▶ _Your instructions_: Word for word, transcribe the material below from its first line to the line with "c = g % BG * G + q", both included.

- Opening Delimiter -

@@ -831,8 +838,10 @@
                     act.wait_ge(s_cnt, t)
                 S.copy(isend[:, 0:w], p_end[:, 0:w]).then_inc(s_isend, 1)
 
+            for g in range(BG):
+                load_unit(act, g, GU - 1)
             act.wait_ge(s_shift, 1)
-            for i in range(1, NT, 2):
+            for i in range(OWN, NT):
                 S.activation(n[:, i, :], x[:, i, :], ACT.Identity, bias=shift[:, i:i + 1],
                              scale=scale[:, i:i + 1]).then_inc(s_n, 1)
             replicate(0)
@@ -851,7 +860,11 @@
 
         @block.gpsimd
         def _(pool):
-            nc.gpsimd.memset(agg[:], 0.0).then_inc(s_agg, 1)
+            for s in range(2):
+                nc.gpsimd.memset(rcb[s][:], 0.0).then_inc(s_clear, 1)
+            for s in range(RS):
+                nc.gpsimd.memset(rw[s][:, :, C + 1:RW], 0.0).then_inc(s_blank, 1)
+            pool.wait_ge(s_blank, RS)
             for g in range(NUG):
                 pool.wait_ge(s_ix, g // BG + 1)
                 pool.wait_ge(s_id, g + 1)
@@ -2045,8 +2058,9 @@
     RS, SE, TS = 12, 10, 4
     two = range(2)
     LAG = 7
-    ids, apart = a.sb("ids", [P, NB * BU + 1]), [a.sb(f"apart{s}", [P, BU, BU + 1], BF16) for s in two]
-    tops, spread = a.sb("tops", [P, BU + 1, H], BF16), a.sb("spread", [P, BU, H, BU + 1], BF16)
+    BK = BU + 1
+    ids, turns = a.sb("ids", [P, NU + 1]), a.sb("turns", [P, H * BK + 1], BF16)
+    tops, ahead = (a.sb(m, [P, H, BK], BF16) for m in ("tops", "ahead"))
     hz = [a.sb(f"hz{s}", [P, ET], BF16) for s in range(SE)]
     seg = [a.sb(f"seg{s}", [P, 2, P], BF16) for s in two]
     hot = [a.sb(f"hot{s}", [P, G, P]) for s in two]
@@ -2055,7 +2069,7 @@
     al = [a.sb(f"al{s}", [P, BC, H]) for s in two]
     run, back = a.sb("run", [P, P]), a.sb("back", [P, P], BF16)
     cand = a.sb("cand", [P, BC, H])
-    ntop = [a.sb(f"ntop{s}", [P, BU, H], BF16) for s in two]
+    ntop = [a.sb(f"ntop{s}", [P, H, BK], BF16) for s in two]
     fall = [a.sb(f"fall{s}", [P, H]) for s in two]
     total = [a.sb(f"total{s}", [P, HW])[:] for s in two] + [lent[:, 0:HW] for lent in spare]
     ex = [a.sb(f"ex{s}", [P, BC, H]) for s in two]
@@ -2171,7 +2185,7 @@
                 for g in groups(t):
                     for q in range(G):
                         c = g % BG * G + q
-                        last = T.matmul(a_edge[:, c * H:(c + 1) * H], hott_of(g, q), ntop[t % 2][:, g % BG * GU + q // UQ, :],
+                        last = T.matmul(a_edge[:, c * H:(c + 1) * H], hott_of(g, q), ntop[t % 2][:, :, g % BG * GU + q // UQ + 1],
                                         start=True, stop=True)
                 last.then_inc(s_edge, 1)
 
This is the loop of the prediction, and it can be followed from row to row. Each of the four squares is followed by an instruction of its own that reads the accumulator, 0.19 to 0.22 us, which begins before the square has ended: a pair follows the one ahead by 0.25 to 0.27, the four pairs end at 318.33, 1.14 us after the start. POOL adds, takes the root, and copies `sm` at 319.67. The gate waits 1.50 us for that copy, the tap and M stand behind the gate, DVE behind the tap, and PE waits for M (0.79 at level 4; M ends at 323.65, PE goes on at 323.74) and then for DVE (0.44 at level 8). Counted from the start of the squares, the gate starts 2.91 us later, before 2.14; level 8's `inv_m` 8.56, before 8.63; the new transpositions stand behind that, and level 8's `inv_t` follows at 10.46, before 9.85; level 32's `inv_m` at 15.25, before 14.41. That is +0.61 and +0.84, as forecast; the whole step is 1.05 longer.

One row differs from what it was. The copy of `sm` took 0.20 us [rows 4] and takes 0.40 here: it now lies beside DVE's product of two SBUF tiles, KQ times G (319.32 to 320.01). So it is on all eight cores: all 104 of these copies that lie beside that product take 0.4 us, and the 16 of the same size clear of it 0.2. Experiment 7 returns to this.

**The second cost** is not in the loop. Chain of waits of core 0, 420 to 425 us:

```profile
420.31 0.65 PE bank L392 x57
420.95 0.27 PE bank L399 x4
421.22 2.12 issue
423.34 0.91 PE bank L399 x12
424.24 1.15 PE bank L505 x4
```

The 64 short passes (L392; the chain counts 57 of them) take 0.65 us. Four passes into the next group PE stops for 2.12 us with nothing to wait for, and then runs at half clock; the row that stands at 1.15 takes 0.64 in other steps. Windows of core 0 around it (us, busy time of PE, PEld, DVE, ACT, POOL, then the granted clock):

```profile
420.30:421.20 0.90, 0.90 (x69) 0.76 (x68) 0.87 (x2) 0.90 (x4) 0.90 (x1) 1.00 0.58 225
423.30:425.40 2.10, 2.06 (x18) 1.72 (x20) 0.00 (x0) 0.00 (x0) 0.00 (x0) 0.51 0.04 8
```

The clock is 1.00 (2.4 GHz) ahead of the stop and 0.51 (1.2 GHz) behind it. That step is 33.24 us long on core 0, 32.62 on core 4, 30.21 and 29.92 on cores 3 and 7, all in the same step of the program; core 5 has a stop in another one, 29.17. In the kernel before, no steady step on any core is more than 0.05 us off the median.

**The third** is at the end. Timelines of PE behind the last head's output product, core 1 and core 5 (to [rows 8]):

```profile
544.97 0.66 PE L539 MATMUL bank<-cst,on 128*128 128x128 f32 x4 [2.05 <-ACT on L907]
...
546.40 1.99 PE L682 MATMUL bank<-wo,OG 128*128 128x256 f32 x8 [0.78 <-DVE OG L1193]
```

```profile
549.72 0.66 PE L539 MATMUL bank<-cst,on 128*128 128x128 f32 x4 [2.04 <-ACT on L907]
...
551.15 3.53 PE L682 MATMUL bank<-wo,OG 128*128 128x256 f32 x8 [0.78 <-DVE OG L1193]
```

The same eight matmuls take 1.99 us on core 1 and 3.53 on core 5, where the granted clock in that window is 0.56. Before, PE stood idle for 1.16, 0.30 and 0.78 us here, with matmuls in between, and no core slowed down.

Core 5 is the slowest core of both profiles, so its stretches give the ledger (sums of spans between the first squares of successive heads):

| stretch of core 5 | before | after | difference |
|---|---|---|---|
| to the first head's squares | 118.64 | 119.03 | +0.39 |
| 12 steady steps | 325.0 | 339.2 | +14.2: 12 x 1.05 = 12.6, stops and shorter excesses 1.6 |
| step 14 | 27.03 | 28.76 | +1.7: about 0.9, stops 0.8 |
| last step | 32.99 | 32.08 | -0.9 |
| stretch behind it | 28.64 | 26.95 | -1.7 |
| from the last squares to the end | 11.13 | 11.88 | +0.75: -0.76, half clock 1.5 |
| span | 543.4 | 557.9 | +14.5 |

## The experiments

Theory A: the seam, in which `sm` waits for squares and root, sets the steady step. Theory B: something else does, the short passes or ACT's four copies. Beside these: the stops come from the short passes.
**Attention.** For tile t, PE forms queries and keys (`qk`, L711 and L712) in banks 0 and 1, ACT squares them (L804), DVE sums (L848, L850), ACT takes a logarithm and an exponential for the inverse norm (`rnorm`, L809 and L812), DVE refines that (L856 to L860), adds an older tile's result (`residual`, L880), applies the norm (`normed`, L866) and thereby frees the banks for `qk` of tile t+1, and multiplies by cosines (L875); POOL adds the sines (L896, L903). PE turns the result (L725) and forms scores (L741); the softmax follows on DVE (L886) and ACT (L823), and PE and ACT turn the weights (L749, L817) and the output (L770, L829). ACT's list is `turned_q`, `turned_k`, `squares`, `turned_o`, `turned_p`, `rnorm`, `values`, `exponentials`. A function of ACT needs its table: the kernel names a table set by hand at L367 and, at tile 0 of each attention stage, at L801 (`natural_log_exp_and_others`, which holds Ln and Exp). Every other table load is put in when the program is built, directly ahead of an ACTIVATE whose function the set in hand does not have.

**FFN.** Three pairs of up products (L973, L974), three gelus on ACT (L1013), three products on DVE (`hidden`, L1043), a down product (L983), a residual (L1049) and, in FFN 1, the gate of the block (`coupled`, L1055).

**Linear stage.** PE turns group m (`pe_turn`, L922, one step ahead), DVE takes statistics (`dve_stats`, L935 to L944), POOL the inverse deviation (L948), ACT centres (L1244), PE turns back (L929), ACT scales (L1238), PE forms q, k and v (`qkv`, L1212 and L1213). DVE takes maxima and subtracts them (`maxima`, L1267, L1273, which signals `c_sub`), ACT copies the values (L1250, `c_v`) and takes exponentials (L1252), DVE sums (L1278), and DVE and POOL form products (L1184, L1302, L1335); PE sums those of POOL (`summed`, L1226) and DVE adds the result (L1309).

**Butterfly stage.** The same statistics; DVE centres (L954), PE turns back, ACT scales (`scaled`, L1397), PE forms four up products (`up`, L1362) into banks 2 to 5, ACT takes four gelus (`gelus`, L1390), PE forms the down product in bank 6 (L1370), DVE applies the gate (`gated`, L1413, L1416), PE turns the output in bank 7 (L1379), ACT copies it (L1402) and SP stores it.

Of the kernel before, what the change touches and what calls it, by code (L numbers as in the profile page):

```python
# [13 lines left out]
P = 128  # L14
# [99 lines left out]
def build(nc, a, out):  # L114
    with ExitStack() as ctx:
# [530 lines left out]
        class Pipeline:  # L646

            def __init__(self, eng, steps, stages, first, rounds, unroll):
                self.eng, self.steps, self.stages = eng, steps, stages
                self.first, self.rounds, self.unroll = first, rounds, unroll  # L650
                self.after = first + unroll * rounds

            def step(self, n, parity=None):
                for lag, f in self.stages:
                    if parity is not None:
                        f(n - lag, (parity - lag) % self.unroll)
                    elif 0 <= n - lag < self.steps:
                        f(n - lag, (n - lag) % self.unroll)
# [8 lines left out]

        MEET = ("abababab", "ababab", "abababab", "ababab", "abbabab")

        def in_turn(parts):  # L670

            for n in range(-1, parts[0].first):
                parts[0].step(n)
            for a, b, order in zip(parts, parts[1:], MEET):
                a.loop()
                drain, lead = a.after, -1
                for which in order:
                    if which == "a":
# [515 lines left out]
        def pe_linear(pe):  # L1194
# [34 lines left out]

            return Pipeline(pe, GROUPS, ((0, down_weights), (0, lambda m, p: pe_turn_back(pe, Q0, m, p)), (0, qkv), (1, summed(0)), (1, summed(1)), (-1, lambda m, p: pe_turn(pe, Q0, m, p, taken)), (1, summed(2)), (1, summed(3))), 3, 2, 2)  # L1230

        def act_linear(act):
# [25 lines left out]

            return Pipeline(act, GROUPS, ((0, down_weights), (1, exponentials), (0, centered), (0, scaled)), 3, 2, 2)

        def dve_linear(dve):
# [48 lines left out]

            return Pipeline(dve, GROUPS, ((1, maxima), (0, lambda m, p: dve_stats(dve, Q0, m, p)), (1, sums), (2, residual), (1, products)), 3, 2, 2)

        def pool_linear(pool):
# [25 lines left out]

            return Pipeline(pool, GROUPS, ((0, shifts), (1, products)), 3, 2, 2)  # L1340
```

- Closing Delimiter -

▶ _Response below_:
@@ -831,8 +838,10 @@
                     act.wait_ge(s_cnt, t)
                 S.copy(isend[:, 0:w], p_end[:, 0:w]).then_inc(s_isend, 1)
 
+            for g in range(BG):
+                load_unit(act, g, GU - 1)
             act.wait_ge(s_shift, 1)
-            for i in range(1, NT, 2):
+            for i in range(OWN, NT):
                 S.activation(n[:, i, :], x[:, i, :], ACT.Identity, bias=shift[:, i:i + 1],
                              scale=scale[:, i:i + 1]).then_inc(s_n, 1)
             replicate(0)
@@ -851,7 +860,11 @@
 
         @block.gpsimd
         def _(pool):
-            nc.gpsimd.memset(agg[:], 0.0).then_inc(s_agg, 1)
+            for s in range(2):
+                nc.gpsimd.memset(rcb[s][:], 0.0).then_inc(s_clear, 1)
+            for s in range(RS):
+                nc.gpsimd.memset(rw[s][:, :, C + 1:RW], 0.0).then_inc(s_blank, 1)
+            pool.wait_ge(s_blank, RS)
             for g in range(NUG):
                 pool.wait_ge(s_ix, g // BG + 1)
                 pool.wait_ge(s_id, g + 1)
@@ -2045,8 +2058,9 @@
     RS, SE, TS = 12, 10, 4
     two = range(2)
     LAG = 7
-    ids, apart = a.sb("ids", [P, NB * BU + 1]), [a.sb(f"apart{s}", [P, BU, BU + 1], BF16) for s in two]
-    tops, spread = a.sb("tops", [P, BU + 1, H], BF16), a.sb("spread", [P, BU, H, BU + 1], BF16)
+    BK = BU + 1
+    ids, turns = a.sb("ids", [P, NU + 1]), a.sb("turns", [P, H * BK + 1], BF16)
+    tops, ahead = (a.sb(m, [P, H, BK], BF16) for m in ("tops", "ahead"))
     hz = [a.sb(f"hz{s}", [P, ET], BF16) for s in range(SE)]
     seg = [a.sb(f"seg{s}", [P, 2, P], BF16) for s in two]
     hot = [a.sb(f"hot{s}", [P, G, P]) for s in two]
@@ -2055,7 +2069,7 @@
     al = [a.sb(f"al{s}", [P, BC, H]) for s in two]
     run, back = a.sb("run", [P, P]), a.sb("back", [P, P], BF16)
     cand = a.sb("cand", [P, BC, H])
-    ntop = [a.sb(f"ntop{s}", [P, BU, H], BF16) for s in two]
+    ntop = [a.sb(f"ntop{s}", [P, H, BK], BF16) for s in two]
     fall = [a.sb(f"fall{s}", [P, H]) for s in two]
     total = [a.sb(f"total{s}", [P, HW])[:] for s in two] + [lent[:, 0:HW] for lent in spare]
     ex = [a.sb(f"ex{s}", [P, BC, H]) for s in two]
@@ -2171,7 +2185,7 @@
                 for g in groups(t):
                     for q in range(G):
                         c = g % BG * G + q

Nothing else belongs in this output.